Activity
Copy, from the data below, every line that has "shift" in it.
:::
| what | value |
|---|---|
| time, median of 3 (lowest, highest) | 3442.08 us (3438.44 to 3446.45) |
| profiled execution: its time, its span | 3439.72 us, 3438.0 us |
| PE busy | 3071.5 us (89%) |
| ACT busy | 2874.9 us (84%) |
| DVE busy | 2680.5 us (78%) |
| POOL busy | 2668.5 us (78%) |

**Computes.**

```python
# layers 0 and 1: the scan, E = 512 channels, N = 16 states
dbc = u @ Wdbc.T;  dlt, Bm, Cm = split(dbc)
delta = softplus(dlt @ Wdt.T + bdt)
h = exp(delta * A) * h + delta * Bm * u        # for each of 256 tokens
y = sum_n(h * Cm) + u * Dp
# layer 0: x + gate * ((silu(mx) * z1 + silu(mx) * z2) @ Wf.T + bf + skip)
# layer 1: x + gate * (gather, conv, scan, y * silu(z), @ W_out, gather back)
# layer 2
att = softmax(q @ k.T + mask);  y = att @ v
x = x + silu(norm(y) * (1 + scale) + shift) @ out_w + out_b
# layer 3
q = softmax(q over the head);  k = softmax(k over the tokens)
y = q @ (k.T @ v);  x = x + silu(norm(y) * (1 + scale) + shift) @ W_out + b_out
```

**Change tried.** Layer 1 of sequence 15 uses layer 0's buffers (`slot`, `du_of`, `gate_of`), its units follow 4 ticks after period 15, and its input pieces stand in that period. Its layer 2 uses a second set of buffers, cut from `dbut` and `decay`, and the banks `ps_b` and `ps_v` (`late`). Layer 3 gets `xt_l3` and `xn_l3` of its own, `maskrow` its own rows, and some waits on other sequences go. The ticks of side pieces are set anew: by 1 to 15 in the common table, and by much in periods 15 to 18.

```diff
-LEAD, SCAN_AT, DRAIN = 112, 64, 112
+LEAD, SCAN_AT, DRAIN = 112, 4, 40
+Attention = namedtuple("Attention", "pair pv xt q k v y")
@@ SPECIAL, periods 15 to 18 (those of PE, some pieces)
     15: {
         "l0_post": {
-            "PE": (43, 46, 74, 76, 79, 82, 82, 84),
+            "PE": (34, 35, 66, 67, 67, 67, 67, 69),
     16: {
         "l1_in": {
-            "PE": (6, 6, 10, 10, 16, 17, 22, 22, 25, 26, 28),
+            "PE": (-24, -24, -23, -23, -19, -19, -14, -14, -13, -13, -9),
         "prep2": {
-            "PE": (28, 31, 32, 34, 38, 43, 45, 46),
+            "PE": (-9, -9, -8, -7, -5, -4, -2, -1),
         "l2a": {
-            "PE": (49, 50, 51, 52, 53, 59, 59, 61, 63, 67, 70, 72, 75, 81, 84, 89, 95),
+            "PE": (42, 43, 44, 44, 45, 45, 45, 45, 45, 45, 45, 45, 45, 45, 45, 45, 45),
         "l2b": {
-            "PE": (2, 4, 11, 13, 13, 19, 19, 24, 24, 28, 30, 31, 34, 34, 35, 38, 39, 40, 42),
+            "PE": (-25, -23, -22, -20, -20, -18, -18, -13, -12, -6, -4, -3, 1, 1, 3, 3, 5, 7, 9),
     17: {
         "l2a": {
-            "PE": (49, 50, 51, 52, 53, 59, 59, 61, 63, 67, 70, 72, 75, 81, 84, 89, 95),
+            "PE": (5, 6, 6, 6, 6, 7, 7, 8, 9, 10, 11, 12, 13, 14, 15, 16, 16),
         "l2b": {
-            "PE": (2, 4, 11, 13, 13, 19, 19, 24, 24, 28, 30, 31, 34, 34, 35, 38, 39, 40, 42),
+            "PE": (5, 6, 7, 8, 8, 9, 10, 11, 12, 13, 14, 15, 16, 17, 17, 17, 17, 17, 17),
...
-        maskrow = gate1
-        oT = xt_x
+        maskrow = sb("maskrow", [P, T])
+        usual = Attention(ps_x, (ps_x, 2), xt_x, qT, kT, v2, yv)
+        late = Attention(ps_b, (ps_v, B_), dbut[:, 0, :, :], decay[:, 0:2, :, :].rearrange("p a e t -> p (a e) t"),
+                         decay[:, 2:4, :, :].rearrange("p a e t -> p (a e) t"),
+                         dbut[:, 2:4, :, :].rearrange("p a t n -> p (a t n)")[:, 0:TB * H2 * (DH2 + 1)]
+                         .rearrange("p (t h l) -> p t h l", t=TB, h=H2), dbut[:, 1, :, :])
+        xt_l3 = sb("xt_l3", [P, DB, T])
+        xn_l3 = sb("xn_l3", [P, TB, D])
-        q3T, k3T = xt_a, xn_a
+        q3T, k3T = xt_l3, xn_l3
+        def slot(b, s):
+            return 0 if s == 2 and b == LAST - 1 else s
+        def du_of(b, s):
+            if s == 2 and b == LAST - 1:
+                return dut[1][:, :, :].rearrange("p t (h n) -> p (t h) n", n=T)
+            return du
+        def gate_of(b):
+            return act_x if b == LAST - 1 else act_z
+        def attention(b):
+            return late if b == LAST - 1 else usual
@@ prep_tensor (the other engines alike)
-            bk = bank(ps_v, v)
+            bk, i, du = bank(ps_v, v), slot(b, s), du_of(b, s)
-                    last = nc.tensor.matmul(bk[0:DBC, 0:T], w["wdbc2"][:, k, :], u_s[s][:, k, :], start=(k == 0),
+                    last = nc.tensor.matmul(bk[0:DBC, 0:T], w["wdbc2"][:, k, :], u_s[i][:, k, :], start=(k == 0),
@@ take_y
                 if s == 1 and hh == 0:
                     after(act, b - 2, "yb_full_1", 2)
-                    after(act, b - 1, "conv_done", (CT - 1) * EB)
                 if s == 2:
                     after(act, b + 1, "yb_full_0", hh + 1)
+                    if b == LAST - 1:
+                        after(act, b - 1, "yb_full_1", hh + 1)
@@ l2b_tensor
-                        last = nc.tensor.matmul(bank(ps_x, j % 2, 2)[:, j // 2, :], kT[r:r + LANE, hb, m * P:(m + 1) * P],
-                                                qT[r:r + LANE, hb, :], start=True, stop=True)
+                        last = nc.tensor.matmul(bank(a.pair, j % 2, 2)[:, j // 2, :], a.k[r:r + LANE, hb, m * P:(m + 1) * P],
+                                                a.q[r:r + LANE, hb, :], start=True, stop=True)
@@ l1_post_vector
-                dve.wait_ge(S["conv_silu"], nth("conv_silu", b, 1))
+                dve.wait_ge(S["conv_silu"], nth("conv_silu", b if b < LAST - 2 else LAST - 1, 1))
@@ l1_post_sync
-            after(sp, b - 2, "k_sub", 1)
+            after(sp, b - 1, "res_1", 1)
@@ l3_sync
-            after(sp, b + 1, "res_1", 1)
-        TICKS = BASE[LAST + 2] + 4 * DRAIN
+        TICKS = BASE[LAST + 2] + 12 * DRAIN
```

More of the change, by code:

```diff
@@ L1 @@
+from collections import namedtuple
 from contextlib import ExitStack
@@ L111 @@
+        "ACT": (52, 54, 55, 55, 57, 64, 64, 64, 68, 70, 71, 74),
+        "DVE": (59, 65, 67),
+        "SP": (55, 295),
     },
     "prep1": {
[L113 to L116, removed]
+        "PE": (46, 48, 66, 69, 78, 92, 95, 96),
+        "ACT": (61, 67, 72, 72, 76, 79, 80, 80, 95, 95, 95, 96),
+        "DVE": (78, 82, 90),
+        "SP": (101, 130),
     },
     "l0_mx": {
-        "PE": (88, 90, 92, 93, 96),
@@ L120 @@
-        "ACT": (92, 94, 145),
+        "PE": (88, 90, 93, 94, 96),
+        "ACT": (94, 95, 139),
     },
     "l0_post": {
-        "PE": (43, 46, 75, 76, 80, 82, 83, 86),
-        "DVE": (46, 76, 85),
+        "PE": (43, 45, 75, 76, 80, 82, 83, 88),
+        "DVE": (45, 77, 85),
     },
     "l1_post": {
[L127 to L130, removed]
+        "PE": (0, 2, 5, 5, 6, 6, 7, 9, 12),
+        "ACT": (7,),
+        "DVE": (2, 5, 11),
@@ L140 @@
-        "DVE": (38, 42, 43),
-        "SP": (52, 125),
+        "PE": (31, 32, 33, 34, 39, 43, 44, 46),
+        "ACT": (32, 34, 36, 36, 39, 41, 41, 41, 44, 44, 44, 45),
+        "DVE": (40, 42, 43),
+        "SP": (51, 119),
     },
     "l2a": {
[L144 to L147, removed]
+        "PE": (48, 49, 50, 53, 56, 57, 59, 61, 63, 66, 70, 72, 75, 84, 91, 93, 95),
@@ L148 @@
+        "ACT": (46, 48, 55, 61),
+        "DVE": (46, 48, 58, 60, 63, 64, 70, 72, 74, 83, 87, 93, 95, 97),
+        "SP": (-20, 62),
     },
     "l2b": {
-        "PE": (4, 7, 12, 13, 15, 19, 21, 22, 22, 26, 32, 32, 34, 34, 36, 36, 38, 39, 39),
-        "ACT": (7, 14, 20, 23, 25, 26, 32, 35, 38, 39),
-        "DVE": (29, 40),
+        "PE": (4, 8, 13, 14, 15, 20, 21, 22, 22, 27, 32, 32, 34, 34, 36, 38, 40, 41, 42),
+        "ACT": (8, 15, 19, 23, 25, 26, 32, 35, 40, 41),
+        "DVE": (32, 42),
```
:::
Answer space
x = x + silu(norm(y) * (1 + scale) + shift) @ out_w + out_b
y = q @ (k.T @ v);  x = x + silu(norm(y) * (1 + scale) + shift) @ W_out + b_out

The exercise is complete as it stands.